O programa que junta Fátima Lopes e Rúben Rua chega uma semana após o final da segunda temporada de "Pesadelo na Cozinha". Domingo, dia 18 de novembro, chega o programa que promove o primeiro encontro entre dois desconhecidos. Durante um jantar, que terá a intervenção dos dois apresentadores, os dois concorrentes conversam entre si e decidem se querem ou não continuar a encontrar-se. "First Dates", adaptado em vários países, já foi comparado a "Casados à Primeira Vista", da SIC. 

 

Fátima Lopes defendeu-se das comparações, afirmando que o seu programa "não tem nada a ver" com o da concorrência.

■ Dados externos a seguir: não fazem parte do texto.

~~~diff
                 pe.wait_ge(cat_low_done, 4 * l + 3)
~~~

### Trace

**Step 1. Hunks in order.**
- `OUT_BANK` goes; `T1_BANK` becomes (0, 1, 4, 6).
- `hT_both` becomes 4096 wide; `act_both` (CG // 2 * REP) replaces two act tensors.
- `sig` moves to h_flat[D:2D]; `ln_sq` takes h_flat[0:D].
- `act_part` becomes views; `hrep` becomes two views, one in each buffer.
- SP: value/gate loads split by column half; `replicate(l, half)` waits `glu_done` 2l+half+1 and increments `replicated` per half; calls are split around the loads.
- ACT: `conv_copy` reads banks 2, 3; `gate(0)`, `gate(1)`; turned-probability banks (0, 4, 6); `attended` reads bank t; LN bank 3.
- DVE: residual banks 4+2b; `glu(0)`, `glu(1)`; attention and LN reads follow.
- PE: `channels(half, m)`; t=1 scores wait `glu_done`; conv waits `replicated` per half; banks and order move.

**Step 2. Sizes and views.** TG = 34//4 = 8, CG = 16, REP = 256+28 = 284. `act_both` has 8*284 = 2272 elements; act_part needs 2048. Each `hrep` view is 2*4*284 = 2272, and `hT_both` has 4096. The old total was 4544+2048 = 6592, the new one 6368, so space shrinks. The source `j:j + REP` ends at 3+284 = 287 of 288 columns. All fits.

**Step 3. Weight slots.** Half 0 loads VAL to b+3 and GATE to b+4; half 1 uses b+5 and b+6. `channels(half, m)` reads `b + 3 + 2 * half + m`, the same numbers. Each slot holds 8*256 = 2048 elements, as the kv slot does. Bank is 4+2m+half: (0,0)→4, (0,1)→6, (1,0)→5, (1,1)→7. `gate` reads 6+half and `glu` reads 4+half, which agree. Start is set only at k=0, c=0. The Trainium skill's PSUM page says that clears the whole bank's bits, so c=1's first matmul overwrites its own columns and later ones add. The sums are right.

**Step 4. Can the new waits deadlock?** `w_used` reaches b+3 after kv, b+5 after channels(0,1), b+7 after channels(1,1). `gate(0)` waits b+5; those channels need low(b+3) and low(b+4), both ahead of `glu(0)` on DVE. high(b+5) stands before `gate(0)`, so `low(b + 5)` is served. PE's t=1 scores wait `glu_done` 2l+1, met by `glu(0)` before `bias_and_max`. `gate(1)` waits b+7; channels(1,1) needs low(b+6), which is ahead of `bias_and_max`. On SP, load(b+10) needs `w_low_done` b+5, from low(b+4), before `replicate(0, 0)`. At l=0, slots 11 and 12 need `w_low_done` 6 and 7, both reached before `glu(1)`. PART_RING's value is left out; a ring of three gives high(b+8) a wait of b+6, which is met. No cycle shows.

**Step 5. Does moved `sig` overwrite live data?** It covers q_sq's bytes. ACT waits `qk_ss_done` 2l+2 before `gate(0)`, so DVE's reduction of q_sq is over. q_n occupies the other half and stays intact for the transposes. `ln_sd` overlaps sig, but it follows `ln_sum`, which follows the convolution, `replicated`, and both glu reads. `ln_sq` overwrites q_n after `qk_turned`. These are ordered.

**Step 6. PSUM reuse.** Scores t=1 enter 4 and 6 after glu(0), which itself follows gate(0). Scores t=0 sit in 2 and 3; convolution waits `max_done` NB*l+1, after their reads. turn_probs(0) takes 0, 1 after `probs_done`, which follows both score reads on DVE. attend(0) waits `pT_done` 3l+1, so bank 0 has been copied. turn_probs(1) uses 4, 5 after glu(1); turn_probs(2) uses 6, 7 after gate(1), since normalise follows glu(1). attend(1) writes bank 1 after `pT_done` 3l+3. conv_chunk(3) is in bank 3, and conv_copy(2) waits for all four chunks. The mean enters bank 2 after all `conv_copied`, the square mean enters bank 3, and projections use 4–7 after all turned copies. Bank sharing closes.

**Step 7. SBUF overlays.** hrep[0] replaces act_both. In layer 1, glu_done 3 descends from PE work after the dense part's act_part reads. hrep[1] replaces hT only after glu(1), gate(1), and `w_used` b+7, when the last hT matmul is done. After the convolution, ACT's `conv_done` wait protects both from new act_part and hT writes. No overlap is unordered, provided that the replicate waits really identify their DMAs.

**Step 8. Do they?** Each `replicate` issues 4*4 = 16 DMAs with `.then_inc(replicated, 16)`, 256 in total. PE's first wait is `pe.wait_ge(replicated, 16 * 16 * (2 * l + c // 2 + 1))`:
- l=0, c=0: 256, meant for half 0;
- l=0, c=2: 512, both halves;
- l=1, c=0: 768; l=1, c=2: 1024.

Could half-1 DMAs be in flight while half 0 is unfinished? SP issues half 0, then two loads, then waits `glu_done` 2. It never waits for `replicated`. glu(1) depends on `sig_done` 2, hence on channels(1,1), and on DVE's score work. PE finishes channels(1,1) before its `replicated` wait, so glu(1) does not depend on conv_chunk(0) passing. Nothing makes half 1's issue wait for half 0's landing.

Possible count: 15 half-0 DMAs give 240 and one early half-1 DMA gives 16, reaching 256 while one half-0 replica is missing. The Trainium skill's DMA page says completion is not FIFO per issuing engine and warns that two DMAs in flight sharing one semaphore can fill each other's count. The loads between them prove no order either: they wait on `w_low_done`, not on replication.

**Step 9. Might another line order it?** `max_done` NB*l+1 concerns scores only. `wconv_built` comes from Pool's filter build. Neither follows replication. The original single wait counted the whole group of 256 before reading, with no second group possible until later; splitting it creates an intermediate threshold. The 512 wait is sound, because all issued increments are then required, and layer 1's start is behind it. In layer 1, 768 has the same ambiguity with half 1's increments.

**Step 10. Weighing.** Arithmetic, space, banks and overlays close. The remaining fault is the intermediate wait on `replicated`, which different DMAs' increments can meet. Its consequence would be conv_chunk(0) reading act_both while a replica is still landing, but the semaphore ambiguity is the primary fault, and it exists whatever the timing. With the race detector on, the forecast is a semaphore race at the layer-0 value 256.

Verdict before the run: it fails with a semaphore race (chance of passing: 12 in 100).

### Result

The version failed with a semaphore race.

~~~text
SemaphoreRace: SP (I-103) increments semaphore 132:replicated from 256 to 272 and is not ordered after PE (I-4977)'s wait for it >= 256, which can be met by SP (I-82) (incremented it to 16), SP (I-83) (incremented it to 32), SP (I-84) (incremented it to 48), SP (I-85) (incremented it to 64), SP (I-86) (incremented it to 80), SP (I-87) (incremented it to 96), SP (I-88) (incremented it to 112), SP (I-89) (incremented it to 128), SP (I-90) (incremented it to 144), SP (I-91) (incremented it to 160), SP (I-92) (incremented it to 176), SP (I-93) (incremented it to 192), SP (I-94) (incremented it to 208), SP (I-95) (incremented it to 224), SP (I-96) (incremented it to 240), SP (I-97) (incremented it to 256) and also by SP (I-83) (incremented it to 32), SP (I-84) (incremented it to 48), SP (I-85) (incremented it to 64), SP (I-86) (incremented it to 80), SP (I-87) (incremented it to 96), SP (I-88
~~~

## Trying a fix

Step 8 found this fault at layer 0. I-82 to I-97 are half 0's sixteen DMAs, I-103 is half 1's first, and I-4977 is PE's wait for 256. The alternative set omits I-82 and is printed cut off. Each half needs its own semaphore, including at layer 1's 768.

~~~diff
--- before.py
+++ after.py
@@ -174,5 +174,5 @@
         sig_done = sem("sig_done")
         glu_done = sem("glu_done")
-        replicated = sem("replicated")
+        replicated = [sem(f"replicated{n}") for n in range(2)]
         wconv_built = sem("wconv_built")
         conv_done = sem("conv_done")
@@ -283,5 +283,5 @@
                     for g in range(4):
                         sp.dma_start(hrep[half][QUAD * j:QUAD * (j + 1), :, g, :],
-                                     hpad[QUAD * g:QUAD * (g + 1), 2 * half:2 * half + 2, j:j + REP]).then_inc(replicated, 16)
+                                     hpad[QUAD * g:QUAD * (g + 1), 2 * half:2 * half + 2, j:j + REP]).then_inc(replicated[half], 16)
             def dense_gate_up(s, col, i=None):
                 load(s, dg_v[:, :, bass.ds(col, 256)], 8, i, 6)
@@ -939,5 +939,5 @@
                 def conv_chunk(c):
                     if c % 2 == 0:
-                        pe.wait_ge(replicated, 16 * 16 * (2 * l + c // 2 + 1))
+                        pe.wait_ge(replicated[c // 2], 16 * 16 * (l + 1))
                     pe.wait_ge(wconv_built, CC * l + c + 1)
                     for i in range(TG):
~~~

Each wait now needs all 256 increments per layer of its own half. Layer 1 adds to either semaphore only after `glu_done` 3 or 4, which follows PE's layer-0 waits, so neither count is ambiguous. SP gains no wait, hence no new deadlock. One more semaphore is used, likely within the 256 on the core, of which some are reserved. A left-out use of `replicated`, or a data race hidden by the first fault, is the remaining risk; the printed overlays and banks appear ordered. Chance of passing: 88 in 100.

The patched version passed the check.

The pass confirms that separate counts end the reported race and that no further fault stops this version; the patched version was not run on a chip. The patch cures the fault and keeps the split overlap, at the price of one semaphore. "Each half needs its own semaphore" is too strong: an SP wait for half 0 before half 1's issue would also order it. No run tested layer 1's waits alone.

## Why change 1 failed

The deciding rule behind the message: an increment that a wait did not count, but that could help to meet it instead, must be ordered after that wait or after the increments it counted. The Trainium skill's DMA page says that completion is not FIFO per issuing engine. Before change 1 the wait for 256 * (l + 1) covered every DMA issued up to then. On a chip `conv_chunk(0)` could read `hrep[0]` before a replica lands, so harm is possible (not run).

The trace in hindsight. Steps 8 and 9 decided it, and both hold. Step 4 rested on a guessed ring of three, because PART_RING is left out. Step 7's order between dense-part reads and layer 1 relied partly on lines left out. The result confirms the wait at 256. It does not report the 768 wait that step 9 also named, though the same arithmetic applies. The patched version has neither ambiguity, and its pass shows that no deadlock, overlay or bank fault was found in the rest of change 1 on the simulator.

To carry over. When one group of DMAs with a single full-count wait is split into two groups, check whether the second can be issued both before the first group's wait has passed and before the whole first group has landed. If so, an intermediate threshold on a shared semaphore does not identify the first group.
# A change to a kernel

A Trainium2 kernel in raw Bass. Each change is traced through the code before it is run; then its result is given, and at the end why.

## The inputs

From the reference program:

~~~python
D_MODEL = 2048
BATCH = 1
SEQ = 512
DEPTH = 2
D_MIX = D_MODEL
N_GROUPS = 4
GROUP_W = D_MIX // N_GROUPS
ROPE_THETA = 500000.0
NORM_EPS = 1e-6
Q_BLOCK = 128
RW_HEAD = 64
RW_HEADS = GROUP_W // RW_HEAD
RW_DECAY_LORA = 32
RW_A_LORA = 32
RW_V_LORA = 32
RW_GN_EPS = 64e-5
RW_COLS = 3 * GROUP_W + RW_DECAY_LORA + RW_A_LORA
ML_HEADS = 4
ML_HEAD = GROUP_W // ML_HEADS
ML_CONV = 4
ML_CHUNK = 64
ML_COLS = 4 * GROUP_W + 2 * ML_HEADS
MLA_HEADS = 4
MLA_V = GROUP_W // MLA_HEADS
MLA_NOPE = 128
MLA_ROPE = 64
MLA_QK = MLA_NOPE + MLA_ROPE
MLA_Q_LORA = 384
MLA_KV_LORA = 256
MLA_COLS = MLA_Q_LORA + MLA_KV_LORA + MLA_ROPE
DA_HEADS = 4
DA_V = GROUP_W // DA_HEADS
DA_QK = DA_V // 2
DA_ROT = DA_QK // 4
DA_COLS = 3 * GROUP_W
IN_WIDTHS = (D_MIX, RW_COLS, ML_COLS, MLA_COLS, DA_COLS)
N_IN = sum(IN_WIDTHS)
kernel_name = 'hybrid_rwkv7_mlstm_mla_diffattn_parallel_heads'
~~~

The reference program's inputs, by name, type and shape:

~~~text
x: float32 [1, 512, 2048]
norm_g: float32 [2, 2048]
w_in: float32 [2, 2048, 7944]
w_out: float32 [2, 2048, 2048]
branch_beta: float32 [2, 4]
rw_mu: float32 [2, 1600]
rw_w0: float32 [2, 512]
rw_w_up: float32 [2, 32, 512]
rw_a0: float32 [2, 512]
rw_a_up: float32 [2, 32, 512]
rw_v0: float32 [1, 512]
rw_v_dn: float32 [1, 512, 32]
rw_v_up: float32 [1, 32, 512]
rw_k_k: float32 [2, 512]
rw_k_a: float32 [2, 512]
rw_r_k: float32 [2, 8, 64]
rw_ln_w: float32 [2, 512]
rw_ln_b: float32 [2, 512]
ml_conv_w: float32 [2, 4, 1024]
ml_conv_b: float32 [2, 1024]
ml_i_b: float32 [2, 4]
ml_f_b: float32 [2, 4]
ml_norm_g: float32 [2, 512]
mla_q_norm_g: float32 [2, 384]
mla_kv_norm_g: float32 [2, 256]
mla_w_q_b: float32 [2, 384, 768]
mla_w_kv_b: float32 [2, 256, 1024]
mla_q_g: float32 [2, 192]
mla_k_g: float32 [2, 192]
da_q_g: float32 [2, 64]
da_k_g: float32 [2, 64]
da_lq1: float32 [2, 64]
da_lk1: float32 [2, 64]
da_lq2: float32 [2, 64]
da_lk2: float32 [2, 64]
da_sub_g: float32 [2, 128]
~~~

Fotografia.: Logotipo de "A Teia"

 

Logo no dia seguinte, 19 de novembro, "A Teia" chega para substituir "Jogo Duplo" no horário nobre da TVI. A novela conta a história de Margarida (Mafalda Marafusta) que, ao receber uma mensagem no telemóvel e sem dizer nada à família, encontra-se em segredo com António (Diogo Morgado), com quem não contactava há muitos anos. Dias depois, os dois assaltam um banco utilizando um colar-bomba.

 

É este o fio condutor do policial proposto pelo canal de Queluz de Baixo. Alguma Imprensa comparou a trama com o sucesso brasileiro dos anos 1990, "A Próxima Vítima", emitida pela SIC. Na novela brasileira, as mortes de personagens eram uma constante sem nunca se saber quem cometia o crime.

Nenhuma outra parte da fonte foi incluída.